■ **Task goal**:
Among the records that follow, how many lines contain the word "data"? Give the number and no other words.

%%

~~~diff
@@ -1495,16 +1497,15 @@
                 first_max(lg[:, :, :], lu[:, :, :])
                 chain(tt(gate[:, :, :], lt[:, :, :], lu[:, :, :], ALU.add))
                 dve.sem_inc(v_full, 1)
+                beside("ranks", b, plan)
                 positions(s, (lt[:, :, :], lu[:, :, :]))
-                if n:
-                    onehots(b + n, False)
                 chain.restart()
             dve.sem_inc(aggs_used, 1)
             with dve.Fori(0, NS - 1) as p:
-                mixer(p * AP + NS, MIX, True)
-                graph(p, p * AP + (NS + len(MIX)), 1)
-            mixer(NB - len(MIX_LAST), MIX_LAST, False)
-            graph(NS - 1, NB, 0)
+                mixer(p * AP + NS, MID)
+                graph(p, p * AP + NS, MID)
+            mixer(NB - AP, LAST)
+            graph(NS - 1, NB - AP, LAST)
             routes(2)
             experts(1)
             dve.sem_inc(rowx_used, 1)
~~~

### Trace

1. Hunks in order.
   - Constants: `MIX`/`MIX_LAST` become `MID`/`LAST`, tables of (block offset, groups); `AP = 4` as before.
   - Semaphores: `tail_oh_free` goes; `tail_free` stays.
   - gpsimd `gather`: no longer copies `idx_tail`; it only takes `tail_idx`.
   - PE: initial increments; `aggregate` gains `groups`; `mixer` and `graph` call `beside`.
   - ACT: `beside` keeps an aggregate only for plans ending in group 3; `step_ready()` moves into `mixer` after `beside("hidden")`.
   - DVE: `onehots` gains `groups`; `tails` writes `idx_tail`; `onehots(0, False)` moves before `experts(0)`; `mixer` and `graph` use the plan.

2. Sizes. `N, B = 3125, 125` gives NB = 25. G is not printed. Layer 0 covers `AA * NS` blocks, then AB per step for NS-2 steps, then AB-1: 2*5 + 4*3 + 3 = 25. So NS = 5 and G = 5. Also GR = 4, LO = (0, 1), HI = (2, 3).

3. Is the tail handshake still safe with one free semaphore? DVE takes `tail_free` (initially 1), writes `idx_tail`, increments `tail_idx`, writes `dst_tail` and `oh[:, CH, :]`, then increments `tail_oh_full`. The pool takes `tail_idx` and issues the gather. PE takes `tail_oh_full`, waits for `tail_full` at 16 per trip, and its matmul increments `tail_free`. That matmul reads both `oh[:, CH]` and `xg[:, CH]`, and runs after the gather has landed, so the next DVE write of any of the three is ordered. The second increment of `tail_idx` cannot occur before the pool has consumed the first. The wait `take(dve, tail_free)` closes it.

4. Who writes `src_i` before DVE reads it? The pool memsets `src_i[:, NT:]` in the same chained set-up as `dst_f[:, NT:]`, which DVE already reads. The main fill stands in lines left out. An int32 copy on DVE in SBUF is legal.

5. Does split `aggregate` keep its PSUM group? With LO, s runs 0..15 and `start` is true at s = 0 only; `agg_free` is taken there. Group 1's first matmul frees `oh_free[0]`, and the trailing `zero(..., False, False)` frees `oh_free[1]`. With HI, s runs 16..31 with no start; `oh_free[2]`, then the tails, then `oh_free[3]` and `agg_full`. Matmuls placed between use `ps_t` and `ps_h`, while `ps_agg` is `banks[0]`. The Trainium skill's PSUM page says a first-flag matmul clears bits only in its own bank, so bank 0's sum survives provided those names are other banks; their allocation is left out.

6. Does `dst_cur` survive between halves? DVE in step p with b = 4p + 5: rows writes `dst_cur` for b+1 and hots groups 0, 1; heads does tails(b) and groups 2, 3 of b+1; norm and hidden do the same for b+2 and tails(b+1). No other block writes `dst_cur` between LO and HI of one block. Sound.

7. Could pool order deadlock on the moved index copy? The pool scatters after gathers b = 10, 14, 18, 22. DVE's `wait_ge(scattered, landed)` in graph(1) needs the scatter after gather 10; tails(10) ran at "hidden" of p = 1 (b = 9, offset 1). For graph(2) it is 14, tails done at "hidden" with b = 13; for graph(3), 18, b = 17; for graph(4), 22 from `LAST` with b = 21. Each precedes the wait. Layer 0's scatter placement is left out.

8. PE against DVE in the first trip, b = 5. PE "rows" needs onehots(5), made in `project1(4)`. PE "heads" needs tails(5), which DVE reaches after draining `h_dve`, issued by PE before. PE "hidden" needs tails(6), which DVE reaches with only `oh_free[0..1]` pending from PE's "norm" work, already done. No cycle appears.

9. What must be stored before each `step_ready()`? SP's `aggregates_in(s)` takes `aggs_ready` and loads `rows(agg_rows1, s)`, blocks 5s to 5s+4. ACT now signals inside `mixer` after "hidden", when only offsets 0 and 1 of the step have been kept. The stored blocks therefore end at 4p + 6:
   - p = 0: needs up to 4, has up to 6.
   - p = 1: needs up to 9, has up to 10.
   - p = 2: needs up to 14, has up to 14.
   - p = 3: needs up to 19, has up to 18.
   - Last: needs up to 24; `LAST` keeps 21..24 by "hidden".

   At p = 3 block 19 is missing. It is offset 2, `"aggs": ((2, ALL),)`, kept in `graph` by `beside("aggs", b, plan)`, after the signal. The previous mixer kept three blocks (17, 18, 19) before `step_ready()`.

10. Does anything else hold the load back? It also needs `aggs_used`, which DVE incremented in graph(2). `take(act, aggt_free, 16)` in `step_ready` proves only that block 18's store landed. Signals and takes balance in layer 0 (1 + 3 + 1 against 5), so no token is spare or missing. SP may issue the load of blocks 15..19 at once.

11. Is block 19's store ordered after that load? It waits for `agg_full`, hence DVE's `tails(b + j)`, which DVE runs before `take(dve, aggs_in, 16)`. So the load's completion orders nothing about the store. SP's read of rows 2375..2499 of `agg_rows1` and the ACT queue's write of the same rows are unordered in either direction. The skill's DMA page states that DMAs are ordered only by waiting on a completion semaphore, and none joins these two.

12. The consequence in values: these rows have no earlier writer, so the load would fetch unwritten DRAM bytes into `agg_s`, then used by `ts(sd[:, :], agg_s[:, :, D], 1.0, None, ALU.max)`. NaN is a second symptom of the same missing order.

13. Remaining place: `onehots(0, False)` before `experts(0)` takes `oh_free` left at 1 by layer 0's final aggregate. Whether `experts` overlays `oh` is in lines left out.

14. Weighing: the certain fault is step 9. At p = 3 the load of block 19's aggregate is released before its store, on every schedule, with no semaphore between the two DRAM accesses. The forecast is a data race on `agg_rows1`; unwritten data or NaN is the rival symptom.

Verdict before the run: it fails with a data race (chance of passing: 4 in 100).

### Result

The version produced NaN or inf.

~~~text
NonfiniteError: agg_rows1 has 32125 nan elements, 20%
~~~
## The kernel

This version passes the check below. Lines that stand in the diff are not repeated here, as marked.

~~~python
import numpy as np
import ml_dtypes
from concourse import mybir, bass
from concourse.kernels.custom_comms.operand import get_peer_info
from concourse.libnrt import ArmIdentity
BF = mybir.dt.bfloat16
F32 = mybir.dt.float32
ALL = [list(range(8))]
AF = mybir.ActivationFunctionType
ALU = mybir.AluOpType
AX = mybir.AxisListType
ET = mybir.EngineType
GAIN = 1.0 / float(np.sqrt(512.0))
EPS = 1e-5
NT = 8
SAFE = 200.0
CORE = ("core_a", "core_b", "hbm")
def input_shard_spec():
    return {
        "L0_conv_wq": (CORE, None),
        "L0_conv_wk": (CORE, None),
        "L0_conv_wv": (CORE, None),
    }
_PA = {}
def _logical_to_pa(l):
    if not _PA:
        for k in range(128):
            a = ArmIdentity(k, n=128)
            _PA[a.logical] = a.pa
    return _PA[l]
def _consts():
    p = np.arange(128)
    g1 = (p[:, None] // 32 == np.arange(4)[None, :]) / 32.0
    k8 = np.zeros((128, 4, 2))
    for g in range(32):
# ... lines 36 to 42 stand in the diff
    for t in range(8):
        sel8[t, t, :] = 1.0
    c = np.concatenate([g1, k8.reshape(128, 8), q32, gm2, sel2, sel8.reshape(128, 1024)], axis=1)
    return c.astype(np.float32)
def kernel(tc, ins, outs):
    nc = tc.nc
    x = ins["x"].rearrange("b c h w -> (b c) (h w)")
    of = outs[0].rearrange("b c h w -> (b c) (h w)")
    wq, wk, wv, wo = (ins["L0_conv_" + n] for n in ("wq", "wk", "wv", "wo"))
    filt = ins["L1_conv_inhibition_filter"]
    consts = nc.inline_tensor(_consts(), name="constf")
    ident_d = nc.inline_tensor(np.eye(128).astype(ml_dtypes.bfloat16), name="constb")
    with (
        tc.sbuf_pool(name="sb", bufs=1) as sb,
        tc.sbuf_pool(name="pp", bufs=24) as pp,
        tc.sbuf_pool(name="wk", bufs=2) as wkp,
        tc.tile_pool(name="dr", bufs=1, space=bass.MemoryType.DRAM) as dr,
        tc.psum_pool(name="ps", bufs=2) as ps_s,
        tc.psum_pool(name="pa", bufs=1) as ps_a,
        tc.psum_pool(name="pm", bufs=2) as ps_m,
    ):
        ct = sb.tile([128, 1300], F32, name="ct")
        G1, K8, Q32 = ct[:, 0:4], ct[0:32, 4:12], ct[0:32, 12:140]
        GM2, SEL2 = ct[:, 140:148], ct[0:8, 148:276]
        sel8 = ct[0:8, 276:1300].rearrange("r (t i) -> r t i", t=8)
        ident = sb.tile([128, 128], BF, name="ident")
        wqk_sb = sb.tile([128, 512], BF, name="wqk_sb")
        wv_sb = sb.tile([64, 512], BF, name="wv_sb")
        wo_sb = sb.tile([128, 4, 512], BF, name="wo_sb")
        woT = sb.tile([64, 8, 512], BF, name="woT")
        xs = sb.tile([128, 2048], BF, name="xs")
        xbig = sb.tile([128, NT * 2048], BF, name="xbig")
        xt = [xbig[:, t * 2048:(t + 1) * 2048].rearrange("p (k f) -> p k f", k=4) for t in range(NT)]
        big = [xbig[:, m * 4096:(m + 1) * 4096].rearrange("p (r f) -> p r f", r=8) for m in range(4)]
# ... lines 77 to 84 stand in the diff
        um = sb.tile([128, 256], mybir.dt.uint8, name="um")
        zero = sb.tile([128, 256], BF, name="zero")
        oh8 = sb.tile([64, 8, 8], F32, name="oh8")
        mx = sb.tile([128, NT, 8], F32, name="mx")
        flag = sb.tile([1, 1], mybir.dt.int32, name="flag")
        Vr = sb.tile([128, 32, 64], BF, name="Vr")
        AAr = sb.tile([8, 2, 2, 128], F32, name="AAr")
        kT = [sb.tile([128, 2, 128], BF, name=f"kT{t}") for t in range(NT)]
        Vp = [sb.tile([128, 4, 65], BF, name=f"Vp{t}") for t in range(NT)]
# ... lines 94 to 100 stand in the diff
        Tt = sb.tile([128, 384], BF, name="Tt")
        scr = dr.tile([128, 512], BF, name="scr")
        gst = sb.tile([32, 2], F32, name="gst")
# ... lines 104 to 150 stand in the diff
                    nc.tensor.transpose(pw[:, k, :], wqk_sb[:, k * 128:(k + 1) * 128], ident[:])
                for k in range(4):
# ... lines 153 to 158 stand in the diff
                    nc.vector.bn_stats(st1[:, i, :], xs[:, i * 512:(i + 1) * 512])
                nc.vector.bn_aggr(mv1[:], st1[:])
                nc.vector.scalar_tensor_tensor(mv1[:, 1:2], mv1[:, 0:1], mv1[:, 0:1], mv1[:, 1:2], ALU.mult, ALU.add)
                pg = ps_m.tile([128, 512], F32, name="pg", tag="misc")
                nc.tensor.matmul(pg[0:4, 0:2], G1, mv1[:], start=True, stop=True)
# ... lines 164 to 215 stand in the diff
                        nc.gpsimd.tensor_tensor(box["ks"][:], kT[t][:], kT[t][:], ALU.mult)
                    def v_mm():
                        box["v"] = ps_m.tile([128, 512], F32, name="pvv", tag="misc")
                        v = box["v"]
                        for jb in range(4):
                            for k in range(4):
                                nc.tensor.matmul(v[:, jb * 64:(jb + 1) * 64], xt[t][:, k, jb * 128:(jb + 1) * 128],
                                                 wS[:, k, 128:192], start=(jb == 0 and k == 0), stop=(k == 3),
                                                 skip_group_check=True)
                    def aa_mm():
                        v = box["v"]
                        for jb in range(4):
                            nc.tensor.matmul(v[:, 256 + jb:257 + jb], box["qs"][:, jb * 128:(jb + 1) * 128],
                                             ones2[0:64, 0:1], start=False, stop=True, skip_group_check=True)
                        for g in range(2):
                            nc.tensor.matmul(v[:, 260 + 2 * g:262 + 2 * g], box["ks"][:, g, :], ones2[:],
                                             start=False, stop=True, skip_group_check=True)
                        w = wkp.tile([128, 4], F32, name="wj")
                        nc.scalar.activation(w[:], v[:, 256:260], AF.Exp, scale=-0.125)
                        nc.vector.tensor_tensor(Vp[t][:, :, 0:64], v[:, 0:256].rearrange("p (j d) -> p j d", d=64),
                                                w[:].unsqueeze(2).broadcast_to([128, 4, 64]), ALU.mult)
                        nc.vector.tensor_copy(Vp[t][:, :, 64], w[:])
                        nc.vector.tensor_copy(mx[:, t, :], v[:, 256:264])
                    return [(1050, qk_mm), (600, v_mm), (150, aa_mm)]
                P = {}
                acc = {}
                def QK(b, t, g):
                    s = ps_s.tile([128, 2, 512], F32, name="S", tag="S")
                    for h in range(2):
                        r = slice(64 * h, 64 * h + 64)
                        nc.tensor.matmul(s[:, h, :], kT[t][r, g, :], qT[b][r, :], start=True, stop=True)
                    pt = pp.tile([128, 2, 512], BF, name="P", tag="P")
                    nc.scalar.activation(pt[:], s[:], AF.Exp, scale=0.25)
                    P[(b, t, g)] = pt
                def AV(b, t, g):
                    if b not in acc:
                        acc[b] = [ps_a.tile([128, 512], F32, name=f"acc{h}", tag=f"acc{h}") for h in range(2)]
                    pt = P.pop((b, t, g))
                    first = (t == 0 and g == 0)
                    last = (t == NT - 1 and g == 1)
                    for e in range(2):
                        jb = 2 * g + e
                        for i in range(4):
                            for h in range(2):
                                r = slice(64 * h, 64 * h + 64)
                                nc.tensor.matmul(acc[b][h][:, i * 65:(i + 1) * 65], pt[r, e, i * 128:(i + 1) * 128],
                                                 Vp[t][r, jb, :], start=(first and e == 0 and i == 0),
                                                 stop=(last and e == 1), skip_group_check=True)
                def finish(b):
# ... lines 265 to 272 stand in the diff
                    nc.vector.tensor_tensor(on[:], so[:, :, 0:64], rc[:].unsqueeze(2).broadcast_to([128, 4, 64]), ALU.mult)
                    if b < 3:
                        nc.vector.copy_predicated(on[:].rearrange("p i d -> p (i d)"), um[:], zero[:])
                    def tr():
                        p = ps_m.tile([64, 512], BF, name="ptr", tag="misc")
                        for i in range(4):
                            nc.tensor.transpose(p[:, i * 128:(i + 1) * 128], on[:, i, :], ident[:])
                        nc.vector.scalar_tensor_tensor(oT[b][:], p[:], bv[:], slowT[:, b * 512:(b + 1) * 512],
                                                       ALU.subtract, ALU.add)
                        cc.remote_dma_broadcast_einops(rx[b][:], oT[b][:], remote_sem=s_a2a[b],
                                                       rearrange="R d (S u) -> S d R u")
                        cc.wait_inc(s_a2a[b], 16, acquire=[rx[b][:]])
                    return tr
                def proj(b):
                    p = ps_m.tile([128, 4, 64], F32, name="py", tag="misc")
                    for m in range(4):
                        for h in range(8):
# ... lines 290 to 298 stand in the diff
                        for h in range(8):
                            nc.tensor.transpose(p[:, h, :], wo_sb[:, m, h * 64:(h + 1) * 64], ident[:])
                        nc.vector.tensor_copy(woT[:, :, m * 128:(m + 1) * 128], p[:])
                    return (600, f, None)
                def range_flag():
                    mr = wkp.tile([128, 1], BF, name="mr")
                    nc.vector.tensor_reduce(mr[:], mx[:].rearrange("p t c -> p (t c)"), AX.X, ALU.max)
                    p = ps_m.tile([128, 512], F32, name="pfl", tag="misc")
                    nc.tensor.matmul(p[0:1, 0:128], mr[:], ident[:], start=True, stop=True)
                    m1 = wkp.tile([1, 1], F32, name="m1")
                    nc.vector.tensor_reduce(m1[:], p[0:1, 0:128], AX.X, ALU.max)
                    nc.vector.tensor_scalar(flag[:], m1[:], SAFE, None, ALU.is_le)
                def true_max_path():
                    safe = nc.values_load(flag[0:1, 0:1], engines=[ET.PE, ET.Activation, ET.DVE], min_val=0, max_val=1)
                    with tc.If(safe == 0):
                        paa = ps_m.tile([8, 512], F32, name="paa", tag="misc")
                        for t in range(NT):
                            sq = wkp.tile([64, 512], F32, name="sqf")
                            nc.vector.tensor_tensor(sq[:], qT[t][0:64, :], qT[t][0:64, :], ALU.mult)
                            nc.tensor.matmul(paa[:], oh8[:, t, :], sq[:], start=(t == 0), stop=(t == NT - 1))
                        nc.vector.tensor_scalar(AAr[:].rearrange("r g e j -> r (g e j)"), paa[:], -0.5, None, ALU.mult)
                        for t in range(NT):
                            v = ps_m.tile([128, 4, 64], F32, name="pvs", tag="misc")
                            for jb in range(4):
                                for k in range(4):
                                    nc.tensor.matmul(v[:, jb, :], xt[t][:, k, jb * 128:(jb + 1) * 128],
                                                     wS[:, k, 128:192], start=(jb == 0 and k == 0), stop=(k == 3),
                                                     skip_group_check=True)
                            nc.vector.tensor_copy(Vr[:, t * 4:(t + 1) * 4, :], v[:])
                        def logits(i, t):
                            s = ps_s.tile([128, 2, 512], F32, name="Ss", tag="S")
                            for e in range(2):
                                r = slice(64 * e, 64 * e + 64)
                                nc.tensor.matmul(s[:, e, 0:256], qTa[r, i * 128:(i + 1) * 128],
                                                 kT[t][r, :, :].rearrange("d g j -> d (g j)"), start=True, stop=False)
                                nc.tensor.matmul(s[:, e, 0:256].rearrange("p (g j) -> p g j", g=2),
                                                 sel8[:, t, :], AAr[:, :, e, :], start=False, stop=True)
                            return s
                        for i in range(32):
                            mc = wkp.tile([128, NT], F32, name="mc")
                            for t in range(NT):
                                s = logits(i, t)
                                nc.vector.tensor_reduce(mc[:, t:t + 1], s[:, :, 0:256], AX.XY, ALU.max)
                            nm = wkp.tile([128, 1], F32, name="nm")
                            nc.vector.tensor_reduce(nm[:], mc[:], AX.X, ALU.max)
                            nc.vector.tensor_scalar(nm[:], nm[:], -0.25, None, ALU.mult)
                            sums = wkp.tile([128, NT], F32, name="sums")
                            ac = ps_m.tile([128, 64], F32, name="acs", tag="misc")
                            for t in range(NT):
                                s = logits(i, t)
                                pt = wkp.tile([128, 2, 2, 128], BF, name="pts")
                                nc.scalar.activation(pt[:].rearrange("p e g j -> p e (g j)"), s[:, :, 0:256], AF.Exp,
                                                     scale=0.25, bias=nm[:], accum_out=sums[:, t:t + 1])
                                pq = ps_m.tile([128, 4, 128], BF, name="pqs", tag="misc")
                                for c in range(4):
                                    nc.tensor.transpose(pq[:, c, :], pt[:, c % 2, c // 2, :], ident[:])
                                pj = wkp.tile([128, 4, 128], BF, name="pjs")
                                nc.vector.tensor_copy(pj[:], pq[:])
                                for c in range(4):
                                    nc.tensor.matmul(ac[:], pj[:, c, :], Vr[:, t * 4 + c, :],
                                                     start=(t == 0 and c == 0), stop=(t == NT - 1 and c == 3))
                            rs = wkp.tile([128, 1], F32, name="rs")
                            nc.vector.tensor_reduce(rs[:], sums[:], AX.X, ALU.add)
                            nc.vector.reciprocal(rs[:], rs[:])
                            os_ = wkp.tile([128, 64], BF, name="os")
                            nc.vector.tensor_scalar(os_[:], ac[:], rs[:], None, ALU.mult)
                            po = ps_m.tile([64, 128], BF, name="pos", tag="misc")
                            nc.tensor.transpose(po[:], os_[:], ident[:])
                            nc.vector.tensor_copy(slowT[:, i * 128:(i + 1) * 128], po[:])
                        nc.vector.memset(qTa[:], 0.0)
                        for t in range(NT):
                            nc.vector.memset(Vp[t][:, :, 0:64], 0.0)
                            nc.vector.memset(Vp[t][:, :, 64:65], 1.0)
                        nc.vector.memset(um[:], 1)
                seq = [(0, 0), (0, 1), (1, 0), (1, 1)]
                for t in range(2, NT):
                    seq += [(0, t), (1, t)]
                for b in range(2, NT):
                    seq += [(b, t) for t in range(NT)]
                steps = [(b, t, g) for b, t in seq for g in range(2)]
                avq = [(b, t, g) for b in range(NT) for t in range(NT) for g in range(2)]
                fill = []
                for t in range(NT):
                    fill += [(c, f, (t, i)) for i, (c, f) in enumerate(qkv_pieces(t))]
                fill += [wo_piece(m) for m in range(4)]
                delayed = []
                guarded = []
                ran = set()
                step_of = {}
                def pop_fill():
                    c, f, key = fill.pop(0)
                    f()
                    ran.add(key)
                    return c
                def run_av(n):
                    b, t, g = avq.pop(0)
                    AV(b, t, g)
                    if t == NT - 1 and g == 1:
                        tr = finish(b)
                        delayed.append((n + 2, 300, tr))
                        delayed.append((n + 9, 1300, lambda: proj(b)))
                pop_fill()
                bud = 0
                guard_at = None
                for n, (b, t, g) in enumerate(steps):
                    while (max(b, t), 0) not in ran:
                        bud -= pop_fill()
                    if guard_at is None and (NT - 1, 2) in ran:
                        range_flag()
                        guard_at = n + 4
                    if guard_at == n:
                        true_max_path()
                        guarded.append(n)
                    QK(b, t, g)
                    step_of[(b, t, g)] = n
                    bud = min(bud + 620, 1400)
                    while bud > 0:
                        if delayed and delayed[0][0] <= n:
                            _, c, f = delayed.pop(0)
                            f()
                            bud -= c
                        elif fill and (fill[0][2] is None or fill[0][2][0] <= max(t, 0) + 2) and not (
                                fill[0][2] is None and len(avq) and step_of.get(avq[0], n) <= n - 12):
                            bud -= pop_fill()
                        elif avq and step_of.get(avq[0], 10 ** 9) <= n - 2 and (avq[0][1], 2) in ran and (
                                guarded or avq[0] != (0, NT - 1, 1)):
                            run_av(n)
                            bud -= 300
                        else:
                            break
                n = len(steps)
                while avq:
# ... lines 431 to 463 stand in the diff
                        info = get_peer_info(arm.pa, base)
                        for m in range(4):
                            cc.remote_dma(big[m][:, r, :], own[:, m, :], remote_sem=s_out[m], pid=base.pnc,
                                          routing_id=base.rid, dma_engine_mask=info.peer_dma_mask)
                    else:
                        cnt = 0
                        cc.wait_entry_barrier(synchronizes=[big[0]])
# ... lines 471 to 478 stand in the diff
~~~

%%

■ **Task answer**:
2